Department of Family Medicine, Michigan State University, Grand Rapids, MI.
Division of Behavioral Medicine and Clinical Psychology, Cincinnati Children's Hospital Medical Center, Cincinnati, OH.
J Pediatr. 2021 Mar;230:62-70.e3. doi: 10.1016/j.jpeds.2020.10.060. Epub 2020 Oct 31.
To evaluate the feasibility of a stepped care model, and establish the effect of a tailored cognitive behavioral therapy, the Aim to Decrease Anxiety and Pain Treatment (ADAPT), compared with standard medical treatment as usual on pain-related outcomes and anxiety.

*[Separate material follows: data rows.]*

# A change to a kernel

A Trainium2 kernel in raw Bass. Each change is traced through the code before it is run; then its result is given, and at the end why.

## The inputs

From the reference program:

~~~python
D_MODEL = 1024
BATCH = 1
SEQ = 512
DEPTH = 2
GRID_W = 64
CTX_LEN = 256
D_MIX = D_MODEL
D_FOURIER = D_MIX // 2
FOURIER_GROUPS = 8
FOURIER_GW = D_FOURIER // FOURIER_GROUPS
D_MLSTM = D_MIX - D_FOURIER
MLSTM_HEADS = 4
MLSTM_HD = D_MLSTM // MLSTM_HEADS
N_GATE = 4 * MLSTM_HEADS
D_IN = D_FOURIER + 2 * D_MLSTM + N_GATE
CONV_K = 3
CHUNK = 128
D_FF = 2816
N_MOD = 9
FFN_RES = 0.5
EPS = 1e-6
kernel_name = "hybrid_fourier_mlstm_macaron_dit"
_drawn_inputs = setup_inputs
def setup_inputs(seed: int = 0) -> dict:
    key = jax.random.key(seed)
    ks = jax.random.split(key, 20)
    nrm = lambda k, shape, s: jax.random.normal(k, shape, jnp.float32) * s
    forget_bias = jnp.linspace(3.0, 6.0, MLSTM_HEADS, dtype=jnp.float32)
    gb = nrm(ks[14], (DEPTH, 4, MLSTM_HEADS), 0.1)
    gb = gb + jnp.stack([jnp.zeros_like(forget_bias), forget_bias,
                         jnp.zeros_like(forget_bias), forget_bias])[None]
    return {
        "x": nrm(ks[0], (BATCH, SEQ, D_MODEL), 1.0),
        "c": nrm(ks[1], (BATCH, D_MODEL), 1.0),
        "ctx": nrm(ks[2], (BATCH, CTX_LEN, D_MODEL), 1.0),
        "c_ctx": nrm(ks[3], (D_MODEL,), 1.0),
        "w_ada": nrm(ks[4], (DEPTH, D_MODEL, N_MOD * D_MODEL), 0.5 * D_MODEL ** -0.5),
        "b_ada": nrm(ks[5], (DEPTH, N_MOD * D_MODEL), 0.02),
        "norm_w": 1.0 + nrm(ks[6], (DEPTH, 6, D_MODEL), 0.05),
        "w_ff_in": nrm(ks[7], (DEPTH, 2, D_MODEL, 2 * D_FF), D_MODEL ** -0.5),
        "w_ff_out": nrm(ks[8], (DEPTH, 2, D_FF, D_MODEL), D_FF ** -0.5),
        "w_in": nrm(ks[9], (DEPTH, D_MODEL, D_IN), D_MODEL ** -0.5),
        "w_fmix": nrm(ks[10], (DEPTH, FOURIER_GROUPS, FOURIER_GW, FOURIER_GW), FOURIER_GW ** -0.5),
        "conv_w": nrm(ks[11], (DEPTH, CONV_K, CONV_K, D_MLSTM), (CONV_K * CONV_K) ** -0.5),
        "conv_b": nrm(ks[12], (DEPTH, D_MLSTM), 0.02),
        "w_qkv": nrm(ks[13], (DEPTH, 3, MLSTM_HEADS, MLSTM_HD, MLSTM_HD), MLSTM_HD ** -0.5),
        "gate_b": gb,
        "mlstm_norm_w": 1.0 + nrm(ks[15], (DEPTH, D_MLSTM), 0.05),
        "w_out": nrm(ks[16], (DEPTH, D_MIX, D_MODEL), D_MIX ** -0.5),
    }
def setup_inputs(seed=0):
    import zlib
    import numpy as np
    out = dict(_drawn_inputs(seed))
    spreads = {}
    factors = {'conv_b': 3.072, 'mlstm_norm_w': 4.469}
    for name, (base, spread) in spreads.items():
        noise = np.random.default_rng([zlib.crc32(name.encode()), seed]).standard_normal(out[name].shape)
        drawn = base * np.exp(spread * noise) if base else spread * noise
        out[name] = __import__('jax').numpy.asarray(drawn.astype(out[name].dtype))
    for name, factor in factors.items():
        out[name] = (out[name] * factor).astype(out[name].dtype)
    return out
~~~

Eligible patients between the ages of 9 and 14 years with functional abdominal pain disorders (n = 139) received enhanced usual care during their medical visit to a gastroenterologist. Those that failed to respond to enhanced usual care were randomized to receive either a tailored cognitive behavioral therapy (ADAPT) plus medical treatment as usual, or medical treatment as usual only. ADAPT dose (4 sessions of pain management or 6 sessions of pain and anxiety management) was based on presence of clinically significant anxiety. Outcomes included feasibility, based on recruitment and retention rates. Response to ADAPT plus medical treatment as usual vs medical treatment as usual on pain-related outcomes and anxiety measures was also investigated using a structural equation modeling equivalent of a MANCOVA. Anxiety levels and ADAPT dose as moderators of treatment effects were also explored.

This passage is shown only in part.